* Items from a data source *

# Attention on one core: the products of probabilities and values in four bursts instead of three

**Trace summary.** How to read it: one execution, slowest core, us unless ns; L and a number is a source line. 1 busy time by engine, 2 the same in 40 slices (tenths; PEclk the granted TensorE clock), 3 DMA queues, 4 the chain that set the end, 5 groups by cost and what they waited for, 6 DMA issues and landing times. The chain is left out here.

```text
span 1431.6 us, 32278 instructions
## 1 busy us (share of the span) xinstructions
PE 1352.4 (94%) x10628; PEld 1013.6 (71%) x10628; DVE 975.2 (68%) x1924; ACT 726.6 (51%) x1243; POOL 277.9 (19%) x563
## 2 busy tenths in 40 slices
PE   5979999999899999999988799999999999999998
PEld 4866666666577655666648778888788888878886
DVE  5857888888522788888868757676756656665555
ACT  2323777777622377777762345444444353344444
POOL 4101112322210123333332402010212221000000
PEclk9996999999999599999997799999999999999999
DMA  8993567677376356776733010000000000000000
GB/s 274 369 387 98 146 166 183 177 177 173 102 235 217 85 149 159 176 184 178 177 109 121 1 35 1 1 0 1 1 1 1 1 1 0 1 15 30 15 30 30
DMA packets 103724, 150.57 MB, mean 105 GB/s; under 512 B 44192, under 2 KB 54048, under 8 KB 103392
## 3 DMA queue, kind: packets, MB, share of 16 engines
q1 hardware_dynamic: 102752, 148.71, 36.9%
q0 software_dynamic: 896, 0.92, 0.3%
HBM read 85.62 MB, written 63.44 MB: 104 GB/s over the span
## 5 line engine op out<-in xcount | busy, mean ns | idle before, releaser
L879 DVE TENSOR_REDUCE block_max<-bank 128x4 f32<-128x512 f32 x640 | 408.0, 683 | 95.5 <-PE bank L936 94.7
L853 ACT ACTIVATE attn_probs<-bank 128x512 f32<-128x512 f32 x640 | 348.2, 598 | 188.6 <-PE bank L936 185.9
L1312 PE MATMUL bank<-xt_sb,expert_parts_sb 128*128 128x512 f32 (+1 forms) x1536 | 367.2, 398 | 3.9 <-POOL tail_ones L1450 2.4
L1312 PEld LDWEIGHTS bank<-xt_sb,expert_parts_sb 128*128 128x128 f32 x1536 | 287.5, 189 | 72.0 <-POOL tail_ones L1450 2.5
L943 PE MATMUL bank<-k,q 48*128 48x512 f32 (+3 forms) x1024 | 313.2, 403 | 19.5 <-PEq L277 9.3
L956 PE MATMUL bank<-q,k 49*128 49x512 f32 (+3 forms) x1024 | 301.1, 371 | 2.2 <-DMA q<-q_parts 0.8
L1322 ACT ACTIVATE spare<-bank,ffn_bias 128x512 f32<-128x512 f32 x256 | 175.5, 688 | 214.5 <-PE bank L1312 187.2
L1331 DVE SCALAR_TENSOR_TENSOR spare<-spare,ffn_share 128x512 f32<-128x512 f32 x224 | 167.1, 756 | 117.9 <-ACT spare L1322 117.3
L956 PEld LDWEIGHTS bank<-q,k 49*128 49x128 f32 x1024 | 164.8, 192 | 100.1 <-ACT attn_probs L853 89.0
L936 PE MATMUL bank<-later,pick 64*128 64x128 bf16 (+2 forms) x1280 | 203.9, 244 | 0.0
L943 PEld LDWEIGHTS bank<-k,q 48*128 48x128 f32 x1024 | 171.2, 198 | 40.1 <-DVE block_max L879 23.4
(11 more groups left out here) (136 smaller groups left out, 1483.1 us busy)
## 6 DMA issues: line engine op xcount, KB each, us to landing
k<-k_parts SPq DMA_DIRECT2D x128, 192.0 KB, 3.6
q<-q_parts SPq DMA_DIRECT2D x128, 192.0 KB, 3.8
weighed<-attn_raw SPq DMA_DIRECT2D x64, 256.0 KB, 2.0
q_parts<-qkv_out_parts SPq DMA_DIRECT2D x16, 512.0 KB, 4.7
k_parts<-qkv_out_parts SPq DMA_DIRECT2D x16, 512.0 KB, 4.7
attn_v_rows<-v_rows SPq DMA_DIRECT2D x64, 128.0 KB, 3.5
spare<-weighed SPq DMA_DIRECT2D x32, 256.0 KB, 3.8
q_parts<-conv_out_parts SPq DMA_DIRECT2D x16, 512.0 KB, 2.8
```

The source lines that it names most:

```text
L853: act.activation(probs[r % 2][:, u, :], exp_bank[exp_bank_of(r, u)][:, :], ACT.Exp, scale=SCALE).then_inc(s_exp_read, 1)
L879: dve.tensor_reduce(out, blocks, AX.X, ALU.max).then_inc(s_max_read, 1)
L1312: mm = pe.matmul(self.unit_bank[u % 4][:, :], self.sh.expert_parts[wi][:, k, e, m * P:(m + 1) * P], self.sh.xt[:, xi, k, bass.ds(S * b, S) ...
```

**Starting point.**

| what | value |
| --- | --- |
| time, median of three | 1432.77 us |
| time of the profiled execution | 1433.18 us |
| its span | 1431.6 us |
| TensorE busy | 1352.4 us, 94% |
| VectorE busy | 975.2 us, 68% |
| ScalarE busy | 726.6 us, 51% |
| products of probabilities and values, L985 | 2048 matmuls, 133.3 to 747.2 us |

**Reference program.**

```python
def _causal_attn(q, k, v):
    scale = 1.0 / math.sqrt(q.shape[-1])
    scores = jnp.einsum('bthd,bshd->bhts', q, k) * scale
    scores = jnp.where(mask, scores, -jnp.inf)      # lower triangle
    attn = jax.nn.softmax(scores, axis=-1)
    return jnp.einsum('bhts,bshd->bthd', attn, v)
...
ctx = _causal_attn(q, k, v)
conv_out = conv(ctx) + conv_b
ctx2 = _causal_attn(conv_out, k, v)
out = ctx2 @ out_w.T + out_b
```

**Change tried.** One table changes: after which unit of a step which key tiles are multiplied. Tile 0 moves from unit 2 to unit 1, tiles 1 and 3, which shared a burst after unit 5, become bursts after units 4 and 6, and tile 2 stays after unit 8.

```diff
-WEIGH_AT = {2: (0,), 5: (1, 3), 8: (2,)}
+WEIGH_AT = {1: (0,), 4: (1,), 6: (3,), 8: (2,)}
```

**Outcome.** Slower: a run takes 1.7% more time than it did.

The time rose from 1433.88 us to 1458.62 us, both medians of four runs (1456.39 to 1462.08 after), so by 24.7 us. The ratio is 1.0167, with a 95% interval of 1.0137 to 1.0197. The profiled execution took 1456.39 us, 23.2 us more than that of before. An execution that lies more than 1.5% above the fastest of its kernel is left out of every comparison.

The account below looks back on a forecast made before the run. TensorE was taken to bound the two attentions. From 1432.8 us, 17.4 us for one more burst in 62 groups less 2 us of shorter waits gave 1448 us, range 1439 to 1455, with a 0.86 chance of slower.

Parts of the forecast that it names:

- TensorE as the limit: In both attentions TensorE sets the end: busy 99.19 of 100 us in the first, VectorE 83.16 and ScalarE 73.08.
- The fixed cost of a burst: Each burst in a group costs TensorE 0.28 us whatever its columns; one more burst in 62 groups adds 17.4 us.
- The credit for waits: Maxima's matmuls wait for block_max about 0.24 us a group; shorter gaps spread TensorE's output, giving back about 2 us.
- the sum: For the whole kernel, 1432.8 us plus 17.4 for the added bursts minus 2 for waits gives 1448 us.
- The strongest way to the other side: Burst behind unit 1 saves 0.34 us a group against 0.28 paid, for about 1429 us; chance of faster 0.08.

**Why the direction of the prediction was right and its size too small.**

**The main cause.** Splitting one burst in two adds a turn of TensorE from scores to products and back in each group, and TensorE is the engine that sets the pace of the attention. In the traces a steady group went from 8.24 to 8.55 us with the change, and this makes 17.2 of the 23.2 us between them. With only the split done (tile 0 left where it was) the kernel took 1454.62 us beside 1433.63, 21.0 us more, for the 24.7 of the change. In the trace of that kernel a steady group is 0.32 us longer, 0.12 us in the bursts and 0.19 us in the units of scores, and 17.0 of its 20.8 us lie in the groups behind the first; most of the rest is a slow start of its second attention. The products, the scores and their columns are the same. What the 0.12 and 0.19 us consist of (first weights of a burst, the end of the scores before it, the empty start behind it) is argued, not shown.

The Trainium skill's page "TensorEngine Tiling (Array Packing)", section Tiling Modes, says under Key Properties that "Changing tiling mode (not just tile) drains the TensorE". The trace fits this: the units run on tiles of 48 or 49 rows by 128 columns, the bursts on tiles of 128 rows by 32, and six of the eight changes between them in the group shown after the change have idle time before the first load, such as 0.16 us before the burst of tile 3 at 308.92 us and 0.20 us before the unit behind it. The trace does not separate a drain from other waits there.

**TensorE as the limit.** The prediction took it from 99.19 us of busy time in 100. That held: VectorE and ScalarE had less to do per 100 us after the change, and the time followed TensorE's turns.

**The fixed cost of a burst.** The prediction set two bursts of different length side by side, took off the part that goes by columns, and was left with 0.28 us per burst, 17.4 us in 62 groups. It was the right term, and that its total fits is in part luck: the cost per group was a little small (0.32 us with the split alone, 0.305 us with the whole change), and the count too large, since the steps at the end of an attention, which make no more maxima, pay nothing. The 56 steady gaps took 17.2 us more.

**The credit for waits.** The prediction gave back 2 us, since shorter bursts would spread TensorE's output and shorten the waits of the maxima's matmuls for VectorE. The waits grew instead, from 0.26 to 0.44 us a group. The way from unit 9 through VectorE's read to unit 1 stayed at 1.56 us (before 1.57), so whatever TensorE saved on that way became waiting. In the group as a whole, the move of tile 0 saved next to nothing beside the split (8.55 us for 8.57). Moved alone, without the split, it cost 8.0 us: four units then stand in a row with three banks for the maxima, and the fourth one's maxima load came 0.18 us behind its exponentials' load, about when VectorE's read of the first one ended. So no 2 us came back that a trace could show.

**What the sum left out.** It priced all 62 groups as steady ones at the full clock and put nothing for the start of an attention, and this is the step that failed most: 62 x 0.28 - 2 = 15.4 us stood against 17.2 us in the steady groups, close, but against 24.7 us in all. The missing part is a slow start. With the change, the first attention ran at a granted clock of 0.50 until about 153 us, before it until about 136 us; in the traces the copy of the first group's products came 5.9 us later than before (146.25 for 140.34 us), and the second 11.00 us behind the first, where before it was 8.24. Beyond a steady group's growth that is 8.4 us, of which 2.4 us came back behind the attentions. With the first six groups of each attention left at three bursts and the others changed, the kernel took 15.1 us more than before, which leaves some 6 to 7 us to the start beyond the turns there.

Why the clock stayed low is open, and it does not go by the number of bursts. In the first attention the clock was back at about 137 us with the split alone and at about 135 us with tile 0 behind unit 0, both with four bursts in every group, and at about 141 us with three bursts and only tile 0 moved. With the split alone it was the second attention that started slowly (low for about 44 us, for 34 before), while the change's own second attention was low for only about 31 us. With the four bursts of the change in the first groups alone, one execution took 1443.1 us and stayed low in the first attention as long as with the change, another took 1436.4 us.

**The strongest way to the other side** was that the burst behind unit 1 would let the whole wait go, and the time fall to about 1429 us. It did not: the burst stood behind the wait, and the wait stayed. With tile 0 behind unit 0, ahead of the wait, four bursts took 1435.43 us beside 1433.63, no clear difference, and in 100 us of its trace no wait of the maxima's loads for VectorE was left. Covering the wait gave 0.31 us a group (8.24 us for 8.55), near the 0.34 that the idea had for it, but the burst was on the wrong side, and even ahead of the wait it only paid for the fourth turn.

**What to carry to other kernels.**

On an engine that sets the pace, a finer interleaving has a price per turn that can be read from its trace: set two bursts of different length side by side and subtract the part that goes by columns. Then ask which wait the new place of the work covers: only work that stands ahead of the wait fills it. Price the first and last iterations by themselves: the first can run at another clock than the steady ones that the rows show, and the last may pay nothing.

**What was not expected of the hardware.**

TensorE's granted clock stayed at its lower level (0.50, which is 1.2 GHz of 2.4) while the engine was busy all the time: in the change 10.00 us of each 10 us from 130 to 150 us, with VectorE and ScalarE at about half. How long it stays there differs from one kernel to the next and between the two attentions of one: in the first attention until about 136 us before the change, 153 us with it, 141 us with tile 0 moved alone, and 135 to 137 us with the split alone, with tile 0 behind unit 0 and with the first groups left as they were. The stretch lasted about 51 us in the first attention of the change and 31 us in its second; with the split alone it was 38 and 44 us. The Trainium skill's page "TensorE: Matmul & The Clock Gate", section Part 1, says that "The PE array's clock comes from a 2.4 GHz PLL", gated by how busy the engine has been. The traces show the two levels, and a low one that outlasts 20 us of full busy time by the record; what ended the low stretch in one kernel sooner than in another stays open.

* ACTIVITY *
Look back at the data above. Transcribe exactly the lines starting at the line that contains "to other kernels.**" and ending at the line that contains "of the hardware.**".

* TASK OUTPUT *
**What to carry to other kernels.**

On an engine that sets the pace, a finer interleaving has a price per turn that can be read from its trace: set two bursts of different length side by side and subtract the part that goes by columns. Then ask which wait the new place of the work covers: only work that stands ahead of the wait fills it. Price the first and last iterations by themselves: the first can run at another clock than the steady ones that the rows show, and the last may pay nothing.

**What was not expected of the hardware.**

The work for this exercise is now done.